Perhaps most exciting, Harris’s plan aims to close the “loopholes” which allow people convicted of domestic violence to get guns. (Why this is not already on the books is pretty baffling—and dangerous.) As of right now, if you were married to someone convicted of domestic violence, lived with them, or had a child with them, they can’t purchase a gun.
That makes sense, but it isn’t truly comprehensive. And that’s where the “loophole” comes in: if your abuser is your boyfriend, girlfriend, or other forms of significant other that don’t fall into the above categories, the current laws fail you. Semi-relatedly, this would also prevent people who have arrest warrants from obtaining guns.
Perhaps nothing sells her idea better than hearing Harris put it in her own words. Here’s what she said in New Hampshire on Monday:
"Upon being elected, I will give the United States Congress 100 days to get their act together and have the courage to pass reasonable gun safety laws and if they fail to do it, then I will take executive action and specifically what I would do is put in a requirement for anyone who sells more than five guns a year, they are required to do background checks when they sell those guns. I will require for any gun dealer that breaks the law, the ATF take their license."

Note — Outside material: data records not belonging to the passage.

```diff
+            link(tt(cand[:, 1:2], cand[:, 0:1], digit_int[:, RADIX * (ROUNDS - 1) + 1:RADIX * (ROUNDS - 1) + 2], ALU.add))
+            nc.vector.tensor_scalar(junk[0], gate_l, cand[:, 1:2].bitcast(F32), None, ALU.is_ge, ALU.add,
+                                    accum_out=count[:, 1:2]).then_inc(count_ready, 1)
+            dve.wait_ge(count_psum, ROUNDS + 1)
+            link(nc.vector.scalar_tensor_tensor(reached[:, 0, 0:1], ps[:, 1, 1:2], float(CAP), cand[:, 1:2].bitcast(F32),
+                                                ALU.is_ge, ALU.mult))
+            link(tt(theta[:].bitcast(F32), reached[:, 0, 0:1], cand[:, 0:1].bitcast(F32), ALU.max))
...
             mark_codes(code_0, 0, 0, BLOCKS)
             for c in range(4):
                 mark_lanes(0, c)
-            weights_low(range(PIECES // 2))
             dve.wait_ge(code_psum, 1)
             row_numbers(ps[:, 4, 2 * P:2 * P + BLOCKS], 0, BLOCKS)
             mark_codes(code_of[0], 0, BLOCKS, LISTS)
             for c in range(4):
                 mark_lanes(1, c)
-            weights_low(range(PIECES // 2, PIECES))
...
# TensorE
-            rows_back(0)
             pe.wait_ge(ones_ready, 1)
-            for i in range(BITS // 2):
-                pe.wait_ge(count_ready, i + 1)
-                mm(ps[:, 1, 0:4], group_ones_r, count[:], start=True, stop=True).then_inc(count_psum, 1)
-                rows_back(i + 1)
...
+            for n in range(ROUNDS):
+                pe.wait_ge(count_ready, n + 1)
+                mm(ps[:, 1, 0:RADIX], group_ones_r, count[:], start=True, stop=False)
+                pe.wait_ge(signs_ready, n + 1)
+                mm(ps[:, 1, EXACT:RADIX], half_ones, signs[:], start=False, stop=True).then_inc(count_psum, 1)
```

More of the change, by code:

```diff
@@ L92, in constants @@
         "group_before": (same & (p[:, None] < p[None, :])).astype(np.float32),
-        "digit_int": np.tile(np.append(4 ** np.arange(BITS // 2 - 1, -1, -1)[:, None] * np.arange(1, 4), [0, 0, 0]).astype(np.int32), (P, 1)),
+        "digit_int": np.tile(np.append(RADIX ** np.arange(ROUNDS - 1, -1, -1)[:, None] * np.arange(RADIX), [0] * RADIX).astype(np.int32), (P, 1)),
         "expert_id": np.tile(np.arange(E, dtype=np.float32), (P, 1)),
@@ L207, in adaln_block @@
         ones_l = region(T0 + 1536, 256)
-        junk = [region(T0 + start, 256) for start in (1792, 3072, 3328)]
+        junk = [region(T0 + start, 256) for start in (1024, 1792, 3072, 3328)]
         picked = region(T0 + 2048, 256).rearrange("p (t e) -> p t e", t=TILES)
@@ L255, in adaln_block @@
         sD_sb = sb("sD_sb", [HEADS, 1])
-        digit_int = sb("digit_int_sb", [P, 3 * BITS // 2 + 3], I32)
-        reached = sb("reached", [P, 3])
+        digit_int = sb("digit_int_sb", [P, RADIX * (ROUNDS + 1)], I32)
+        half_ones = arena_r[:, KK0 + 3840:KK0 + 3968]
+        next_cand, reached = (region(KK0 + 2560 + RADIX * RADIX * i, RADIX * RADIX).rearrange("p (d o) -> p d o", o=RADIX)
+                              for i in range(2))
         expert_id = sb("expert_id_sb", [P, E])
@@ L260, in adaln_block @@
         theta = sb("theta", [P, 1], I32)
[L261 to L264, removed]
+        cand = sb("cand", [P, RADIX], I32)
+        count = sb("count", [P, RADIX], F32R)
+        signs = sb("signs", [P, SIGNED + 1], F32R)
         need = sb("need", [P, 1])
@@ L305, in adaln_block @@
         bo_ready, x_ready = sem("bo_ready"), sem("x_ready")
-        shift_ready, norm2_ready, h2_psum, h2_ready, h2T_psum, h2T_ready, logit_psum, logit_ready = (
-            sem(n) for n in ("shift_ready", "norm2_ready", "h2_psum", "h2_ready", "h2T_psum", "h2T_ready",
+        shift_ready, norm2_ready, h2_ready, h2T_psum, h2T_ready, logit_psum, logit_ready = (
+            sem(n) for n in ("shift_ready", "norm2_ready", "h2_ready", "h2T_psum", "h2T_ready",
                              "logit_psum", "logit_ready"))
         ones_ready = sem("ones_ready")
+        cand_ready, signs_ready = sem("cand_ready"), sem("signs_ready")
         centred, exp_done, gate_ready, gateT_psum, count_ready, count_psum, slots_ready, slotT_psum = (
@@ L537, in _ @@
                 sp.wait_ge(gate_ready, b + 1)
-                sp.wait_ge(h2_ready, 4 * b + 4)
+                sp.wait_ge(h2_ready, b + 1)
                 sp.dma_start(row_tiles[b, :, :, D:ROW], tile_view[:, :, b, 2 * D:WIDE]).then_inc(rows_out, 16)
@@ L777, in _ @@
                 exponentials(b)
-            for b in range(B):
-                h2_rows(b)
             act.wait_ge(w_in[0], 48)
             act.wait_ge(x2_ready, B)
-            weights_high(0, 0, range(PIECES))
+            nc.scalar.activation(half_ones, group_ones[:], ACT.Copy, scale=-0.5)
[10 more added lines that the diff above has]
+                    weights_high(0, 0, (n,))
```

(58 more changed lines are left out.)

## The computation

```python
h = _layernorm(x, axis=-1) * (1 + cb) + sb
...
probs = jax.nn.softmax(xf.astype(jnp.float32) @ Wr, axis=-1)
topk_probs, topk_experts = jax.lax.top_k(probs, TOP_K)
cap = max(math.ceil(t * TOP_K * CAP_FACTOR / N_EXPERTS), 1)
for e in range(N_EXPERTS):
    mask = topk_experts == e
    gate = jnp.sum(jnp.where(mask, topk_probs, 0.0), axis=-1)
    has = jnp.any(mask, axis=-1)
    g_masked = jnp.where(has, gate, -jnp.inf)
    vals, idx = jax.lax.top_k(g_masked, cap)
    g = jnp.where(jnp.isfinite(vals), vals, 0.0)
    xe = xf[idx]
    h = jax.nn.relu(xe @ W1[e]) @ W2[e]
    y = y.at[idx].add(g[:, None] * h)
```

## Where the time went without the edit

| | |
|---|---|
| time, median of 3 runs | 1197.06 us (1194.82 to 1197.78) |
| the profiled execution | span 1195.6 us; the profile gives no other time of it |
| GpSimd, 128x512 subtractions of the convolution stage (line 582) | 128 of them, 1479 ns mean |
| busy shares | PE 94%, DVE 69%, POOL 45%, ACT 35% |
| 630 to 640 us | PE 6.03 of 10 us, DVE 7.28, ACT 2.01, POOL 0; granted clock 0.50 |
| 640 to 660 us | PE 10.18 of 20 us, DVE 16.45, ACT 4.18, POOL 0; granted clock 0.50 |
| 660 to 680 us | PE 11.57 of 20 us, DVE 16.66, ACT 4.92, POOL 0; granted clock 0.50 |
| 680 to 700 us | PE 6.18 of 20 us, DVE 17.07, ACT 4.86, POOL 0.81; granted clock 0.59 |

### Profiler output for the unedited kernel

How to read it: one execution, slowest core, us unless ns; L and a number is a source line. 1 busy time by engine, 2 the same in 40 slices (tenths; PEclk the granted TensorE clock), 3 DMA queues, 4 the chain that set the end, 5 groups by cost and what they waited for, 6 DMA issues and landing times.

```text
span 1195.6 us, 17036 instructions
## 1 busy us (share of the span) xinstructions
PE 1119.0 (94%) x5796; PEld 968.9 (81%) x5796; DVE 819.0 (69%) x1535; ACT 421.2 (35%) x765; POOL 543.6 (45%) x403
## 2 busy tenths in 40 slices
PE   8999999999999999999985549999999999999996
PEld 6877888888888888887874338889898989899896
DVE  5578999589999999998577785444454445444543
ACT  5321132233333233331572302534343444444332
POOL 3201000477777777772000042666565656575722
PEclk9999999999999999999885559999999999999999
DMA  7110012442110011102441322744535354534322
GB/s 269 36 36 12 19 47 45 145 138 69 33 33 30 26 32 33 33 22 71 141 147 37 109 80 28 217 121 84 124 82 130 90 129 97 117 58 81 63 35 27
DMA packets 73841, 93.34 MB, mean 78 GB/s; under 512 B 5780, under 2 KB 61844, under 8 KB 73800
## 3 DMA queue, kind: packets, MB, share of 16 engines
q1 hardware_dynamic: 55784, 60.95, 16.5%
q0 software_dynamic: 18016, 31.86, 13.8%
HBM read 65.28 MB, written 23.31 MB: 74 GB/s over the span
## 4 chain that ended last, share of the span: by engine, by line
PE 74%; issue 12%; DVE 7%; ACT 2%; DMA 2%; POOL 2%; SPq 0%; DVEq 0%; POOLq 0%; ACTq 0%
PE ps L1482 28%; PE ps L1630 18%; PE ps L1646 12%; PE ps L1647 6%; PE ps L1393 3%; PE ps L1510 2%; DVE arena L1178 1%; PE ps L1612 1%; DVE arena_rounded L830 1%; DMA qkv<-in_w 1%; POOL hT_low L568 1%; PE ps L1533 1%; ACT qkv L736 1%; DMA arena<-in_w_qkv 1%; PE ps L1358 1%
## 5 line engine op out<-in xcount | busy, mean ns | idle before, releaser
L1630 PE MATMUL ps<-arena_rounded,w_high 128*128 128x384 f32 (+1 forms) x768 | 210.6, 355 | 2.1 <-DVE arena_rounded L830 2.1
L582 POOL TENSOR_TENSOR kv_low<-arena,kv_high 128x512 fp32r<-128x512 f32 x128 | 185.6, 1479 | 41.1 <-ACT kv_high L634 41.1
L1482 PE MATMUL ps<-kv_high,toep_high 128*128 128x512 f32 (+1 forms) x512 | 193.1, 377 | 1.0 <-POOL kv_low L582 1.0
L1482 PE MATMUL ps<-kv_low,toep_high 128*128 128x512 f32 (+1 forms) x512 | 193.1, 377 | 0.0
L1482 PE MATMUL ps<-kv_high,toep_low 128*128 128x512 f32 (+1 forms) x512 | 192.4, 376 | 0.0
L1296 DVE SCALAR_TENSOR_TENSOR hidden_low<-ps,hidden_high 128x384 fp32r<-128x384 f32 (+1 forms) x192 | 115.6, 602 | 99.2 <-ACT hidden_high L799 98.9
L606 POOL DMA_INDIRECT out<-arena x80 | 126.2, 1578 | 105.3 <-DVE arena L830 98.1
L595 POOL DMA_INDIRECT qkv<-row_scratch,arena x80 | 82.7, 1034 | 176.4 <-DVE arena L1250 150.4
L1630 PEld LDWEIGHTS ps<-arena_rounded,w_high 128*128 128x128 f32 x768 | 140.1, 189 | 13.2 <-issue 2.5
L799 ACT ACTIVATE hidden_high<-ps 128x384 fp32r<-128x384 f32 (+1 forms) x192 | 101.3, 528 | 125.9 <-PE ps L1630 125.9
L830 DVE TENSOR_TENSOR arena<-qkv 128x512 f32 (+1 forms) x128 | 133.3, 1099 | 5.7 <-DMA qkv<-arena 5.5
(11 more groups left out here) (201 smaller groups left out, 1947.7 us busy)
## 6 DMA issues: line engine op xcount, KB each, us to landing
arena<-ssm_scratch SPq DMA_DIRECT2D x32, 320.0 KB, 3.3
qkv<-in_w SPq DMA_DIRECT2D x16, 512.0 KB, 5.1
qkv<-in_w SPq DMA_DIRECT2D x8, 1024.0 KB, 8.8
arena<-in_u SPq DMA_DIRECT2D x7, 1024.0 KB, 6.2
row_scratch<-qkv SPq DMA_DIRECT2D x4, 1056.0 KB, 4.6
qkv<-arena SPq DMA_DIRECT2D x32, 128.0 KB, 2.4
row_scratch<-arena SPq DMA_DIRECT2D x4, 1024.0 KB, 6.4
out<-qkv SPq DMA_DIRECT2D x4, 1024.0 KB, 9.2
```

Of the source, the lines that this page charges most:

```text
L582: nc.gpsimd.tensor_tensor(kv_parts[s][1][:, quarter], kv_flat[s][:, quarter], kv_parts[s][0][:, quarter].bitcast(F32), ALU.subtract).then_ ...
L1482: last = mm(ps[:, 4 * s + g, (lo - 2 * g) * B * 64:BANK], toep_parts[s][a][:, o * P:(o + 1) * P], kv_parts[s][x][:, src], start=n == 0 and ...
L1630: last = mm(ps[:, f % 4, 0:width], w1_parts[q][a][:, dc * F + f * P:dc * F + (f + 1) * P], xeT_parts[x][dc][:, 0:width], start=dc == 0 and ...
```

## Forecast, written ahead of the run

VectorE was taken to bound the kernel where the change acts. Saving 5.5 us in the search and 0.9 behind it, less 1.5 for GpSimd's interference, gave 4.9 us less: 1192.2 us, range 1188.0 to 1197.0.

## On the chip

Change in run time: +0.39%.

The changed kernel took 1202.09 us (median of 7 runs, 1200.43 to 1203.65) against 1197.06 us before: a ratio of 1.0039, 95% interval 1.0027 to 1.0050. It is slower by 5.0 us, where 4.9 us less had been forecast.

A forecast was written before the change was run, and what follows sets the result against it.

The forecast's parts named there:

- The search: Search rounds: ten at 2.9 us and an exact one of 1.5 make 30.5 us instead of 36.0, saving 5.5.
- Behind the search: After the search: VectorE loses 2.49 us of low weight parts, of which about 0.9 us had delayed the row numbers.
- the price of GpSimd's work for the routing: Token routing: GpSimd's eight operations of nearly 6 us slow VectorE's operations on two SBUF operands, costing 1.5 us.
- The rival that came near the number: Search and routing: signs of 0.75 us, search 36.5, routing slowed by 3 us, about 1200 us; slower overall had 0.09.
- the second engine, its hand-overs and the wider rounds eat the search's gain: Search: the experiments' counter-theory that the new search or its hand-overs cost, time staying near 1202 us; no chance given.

Additional plan details, as reported by Bloomberg, include reinstating an “assault weapons” ban that was in place for roughly a decade, from 1994 to 2004, making gun trafficking a federal offense, and banning people convicted of a federal hate crime from buying a firearm. She also wants to ban high-capacity ammunition clips.
To be clear: It’s horrifying that many (if not all) of these things are not already part of our gun safety laws. As reported by Bloomberg, the senator’s campaign has noted that her proposed executive actions wouldn’t come easily. Meaning: They’d probably face court challenges down the road. Their plan, as of now, would be to argue that the legal definitions the plan is hoping to change are open to interpretation.
You can check out the full stream below:
Harris and fellow Democrat Elizabeth Warren have now both released exciting, comprehensive proposals on issues people care about. Hopefully, the notably vague male candidates follow their lead.